Every line below from the one containing "2. Space. PSUM: psS" through the one containing "This part holds." must be transcribed exactly. Omit all lines outside that stretch.

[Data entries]
****************
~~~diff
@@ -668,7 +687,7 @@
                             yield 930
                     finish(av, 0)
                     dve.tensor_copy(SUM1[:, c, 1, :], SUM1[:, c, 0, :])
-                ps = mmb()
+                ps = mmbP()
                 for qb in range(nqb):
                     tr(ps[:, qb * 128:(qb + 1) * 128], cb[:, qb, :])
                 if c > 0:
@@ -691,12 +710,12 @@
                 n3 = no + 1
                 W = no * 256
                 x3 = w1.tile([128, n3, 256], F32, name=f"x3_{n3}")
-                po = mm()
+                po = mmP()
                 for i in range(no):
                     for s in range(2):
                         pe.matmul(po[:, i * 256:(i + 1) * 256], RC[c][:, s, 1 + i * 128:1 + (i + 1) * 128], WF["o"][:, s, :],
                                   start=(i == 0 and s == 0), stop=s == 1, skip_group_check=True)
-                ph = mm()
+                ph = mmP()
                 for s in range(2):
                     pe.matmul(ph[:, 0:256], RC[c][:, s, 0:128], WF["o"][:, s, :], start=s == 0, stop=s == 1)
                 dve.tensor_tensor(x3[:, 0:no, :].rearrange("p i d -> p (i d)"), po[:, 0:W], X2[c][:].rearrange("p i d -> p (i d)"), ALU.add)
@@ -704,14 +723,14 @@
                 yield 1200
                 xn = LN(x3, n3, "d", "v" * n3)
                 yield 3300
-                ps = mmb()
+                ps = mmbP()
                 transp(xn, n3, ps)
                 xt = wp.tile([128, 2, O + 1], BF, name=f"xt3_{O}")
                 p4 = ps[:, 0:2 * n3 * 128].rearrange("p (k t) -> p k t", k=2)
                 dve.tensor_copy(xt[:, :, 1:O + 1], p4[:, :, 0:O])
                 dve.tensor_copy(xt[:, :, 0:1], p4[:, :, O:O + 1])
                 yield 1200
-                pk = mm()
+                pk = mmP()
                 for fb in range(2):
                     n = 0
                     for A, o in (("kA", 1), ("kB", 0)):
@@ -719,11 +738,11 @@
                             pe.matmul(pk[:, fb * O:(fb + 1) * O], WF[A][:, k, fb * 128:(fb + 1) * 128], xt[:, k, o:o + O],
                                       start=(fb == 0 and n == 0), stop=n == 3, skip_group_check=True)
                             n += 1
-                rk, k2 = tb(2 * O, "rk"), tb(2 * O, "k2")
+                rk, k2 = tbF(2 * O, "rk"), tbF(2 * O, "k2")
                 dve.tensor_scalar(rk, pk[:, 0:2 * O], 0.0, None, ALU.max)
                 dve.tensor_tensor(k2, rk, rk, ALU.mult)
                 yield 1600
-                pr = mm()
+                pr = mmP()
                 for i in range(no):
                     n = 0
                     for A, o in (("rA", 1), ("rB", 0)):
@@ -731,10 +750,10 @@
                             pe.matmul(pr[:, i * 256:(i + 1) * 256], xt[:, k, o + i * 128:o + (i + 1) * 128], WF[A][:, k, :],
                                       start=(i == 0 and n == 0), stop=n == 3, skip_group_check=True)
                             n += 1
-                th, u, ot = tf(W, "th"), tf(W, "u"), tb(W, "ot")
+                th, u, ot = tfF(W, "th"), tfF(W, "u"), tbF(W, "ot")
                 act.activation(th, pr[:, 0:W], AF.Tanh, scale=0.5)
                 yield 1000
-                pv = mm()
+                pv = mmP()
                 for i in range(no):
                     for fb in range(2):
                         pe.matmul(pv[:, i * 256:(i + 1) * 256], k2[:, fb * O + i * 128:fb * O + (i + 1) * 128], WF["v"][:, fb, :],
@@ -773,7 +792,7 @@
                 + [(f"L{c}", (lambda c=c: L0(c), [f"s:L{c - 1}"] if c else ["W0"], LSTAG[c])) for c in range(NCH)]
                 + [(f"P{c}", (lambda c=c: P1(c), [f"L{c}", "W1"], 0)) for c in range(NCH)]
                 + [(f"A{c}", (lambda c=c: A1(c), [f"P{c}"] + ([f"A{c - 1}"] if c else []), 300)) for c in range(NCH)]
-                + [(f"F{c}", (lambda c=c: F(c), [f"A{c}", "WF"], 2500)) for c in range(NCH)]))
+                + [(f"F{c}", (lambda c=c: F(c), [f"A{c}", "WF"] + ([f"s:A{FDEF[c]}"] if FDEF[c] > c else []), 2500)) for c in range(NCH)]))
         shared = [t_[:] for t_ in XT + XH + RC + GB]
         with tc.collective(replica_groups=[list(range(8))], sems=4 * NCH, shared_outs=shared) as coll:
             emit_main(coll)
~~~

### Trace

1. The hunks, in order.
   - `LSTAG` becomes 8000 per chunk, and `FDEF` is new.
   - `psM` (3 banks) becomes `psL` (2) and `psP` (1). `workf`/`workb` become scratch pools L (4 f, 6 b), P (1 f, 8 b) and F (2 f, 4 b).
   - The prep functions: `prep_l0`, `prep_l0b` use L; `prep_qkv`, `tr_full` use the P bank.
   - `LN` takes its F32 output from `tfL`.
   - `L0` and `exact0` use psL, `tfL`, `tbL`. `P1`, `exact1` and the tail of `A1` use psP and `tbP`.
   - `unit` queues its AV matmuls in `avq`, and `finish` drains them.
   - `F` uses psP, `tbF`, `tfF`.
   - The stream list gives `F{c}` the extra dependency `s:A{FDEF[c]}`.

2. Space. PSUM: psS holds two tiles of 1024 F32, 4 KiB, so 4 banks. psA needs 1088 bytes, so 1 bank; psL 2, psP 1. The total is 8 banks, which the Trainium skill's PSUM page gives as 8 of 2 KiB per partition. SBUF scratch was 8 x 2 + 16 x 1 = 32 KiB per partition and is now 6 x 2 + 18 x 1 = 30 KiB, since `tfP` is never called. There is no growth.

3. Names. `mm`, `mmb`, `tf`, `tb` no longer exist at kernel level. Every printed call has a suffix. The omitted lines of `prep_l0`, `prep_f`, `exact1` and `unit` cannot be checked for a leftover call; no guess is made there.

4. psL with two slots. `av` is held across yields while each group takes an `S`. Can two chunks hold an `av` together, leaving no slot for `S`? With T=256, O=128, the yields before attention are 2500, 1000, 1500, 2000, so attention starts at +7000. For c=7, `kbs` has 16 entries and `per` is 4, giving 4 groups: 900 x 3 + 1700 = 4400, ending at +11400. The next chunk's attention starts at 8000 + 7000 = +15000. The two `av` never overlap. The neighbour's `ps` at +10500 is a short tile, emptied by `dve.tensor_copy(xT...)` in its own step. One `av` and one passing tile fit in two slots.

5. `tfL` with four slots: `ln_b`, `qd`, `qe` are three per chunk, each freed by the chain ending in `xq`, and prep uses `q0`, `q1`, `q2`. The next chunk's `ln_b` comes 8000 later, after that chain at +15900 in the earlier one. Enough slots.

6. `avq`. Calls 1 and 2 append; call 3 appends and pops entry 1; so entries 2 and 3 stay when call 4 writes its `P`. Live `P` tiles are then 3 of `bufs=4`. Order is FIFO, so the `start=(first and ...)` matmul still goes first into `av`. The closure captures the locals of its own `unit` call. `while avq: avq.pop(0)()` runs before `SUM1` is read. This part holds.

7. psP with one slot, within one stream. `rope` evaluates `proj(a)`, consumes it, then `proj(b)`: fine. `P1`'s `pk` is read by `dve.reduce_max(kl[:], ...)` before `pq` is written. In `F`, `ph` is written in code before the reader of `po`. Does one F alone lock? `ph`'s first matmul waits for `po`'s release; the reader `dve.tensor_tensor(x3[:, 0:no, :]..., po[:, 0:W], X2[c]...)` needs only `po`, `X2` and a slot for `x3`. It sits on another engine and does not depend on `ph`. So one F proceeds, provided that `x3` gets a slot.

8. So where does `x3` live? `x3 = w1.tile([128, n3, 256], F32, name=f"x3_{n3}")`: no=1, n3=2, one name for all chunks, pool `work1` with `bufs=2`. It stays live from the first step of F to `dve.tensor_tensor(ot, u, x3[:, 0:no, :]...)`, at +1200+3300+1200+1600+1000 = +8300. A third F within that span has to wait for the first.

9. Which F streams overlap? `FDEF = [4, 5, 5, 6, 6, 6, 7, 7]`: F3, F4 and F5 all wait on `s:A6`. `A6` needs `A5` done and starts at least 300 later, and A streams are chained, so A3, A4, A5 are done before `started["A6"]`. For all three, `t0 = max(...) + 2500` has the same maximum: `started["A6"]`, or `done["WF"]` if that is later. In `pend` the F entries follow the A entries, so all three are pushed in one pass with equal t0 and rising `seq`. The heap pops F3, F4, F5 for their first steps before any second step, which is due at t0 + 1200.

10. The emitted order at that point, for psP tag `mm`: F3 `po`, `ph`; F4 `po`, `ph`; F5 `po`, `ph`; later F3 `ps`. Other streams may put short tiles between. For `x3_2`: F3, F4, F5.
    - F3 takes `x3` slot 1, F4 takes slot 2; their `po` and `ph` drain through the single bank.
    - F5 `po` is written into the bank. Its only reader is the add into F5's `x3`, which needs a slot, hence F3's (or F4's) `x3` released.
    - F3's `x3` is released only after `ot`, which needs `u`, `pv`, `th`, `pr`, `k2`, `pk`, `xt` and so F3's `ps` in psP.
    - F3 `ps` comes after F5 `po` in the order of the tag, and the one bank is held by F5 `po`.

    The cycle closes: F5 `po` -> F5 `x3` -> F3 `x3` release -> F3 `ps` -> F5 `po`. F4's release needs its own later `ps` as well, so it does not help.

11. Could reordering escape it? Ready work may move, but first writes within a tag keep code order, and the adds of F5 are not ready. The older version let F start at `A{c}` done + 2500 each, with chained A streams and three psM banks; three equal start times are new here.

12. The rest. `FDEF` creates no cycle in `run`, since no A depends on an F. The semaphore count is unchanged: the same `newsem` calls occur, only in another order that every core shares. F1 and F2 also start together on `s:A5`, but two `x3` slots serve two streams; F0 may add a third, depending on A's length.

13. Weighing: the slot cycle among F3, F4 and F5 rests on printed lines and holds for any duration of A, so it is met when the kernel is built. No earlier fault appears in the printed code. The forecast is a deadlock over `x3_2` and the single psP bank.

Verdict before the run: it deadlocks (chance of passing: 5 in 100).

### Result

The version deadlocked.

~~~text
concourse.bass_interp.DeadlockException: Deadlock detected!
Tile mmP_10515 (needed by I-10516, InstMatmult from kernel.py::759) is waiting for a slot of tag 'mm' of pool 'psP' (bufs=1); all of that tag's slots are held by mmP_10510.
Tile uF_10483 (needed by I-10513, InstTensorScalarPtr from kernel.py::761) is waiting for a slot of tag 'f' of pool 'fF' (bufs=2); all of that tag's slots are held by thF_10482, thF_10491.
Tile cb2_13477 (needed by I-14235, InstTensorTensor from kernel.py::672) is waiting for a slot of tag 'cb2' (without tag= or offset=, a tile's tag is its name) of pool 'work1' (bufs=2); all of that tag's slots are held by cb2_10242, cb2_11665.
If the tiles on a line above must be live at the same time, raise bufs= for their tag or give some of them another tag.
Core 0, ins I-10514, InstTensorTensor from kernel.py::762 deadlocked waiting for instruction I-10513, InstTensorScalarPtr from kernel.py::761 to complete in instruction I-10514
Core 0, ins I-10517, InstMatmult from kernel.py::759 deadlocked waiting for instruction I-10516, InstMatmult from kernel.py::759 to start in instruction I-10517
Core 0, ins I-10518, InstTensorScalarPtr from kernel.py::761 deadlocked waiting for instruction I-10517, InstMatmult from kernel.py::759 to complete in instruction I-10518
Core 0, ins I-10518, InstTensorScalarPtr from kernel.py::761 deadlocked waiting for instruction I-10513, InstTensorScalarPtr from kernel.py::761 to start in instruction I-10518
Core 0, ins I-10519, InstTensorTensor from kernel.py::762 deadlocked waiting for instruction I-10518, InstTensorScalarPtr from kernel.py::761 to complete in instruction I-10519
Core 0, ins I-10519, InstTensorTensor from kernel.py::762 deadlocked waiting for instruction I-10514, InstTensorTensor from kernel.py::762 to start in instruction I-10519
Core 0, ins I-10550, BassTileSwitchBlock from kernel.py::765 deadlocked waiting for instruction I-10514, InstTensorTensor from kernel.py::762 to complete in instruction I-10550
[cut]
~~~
****************
EXERCISE SOLUTION:
2. Space. PSUM: psS holds two tiles of 1024 F32, 4 KiB, so 4 banks. psA needs 1088 bytes, so 1 bank; psL 2, psP 1. The total is 8 banks, which the Trainium skill's PSUM page gives as 8 of 2 KiB per partition. SBUF scratch was 8 x 2 + 16 x 1 = 32 KiB per partition and is now 6 x 2 + 18 x 1 = 30 KiB, since `tfP` is never called. There is no growth.

3. Names. `mm`, `mmb`, `tf`, `tb` no longer exist at kernel level. Every printed call has a suffix. The omitted lines of `prep_l0`, `prep_f`, `exact1` and `unit` cannot be checked for a leftover call; no guess is made there.

4. psL with two slots. `av` is held across yields while each group takes an `S`. Can two chunks hold an `av` together, leaving no slot for `S`? With T=256, O=128, the yields before attention are 2500, 1000, 1500, 2000, so attention starts at +7000. For c=7, `kbs` has 16 entries and `per` is 4, giving 4 groups: 900 x 3 + 1700 = 4400, ending at +11400. The next chunk's attention starts at 8000 + 7000 = +15000. The two `av` never overlap. The neighbour's `ps` at +10500 is a short tile, emptied by `dve.tensor_copy(xT...)` in its own step. One `av` and one passing tile fit in two slots.

5. `tfL` with four slots: `ln_b`, `qd`, `qe` are three per chunk, each freed by the chain ending in `xq`, and prep uses `q0`, `q1`, `q2`. The next chunk's `ln_b` comes 8000 later, after that chain at +15900 in the earlier one. Enough slots.

6. `avq`. Calls 1 and 2 append; call 3 appends and pops entry 1; so entries 2 and 3 stay when call 4 writes its `P`. Live `P` tiles are then 3 of `bufs=4`. Order is FIFO, so the `start=(first and ...)` matmul still goes first into `av`. The closure captures the locals of its own `unit` call. `while avq: avq.pop(0)()` runs before `SUM1` is read. This part holds.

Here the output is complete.